§ Records from a collection
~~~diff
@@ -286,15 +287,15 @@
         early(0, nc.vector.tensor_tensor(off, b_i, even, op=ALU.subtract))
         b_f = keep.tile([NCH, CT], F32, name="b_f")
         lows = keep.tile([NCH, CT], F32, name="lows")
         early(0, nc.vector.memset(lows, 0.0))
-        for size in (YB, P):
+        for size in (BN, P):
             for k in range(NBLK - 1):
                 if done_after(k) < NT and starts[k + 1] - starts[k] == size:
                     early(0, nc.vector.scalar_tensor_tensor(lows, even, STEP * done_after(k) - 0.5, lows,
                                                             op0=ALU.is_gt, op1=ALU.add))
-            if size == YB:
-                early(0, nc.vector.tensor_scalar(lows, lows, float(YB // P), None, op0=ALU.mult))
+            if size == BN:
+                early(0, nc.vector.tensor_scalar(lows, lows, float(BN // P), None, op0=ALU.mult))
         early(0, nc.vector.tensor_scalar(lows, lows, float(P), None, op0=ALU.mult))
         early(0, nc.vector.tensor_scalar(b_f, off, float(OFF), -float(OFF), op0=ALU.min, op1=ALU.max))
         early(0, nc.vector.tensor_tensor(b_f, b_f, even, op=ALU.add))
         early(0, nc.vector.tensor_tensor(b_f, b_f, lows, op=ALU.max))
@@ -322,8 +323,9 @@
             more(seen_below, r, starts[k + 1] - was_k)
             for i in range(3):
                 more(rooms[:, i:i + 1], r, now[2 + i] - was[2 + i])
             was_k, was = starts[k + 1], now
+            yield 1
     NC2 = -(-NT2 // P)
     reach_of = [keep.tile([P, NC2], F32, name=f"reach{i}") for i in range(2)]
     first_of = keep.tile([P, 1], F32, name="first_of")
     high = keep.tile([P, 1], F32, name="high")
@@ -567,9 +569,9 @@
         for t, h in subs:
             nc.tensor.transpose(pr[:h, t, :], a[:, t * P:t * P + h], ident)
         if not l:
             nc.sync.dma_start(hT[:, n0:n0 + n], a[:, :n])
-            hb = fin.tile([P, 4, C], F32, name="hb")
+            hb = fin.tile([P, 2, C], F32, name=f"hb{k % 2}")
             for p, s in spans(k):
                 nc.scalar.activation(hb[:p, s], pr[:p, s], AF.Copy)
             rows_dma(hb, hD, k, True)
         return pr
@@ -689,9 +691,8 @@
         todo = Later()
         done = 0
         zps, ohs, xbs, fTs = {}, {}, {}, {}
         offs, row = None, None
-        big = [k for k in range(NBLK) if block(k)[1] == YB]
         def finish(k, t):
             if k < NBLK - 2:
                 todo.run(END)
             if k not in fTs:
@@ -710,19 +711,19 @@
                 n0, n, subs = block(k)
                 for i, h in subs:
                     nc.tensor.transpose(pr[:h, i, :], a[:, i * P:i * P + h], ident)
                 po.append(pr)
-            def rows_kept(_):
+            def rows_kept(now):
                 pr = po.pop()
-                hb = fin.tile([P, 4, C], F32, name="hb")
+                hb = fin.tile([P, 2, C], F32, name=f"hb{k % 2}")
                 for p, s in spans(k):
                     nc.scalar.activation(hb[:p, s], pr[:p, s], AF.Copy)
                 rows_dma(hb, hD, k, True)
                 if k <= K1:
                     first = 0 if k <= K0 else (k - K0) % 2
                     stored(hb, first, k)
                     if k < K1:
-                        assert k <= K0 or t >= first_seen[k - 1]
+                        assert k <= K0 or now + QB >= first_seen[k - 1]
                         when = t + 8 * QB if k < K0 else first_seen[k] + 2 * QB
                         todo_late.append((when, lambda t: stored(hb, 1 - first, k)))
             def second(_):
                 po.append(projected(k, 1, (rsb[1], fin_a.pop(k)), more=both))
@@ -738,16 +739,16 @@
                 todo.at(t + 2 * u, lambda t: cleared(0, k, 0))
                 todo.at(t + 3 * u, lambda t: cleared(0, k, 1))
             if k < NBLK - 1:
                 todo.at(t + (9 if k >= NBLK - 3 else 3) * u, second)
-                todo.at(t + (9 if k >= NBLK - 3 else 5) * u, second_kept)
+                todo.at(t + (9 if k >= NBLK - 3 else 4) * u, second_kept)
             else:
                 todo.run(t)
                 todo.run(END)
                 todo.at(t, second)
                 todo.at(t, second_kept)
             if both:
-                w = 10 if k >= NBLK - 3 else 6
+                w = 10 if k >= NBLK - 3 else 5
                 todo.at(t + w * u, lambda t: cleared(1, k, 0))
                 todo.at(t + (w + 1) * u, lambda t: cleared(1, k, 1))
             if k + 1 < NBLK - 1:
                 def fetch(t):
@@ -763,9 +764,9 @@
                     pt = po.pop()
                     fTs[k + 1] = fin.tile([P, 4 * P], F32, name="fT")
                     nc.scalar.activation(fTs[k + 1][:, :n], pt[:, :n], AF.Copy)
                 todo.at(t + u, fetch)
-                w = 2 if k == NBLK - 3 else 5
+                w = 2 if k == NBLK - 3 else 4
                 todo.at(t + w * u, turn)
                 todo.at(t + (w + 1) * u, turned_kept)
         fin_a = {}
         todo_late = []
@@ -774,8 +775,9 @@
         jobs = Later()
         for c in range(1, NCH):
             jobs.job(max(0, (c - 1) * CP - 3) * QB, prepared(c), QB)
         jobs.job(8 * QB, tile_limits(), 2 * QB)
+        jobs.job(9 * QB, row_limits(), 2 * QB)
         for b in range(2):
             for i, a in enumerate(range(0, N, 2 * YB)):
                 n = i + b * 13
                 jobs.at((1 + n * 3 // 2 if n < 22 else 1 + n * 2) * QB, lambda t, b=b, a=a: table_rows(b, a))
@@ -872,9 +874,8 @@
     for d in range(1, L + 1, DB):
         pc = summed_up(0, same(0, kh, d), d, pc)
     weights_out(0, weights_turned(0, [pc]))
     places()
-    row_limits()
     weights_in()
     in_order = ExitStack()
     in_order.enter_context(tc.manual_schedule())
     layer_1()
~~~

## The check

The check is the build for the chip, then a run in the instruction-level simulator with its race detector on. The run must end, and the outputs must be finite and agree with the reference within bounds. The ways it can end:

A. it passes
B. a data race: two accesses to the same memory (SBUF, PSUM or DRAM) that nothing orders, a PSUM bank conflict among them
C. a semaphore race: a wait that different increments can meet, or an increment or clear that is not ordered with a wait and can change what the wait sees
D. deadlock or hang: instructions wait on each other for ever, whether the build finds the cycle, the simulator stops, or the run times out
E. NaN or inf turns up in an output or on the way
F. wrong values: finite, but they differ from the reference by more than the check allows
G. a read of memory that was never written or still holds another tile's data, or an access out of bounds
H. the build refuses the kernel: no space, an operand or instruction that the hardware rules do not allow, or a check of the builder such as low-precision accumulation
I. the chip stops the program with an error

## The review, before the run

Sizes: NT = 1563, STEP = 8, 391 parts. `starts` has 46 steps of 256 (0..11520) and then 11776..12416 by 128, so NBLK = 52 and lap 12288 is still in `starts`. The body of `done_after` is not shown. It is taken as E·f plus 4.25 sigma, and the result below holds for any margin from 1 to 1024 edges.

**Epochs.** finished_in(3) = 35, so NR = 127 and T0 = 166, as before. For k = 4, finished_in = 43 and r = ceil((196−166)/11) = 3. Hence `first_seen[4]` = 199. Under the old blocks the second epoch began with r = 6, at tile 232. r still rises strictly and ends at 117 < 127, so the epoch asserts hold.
--
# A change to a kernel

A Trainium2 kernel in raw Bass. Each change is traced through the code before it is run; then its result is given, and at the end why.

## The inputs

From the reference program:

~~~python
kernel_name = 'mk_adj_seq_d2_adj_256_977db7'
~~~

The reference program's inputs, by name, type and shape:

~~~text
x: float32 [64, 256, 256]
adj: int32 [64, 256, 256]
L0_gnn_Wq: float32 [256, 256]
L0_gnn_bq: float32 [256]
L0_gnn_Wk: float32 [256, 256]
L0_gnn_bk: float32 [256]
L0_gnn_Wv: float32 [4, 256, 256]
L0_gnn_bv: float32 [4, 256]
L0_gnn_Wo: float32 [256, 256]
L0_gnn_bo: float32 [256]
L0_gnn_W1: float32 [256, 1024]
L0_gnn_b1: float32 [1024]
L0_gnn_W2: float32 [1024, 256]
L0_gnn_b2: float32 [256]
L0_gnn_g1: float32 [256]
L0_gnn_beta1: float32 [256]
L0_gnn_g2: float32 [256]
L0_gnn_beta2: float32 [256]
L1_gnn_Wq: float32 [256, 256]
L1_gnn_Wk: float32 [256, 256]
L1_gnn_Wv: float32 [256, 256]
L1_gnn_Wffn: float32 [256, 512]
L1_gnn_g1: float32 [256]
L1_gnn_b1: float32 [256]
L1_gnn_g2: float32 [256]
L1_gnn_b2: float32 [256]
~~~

§ What is expected
Wherever a line of the entries holds the string "keep", copy that line.

§ Exercise answer
         b_f = keep.tile([NCH, CT], F32, name="b_f")
         lows = keep.tile([NCH, CT], F32, name="lows")
     reach_of = [keep.tile([P, NC2], F32, name=f"reach{i}") for i in range(2)]
     first_of = keep.tile([P, 1], F32, name="first_of")
     high = keep.tile([P, 1], F32, name="high")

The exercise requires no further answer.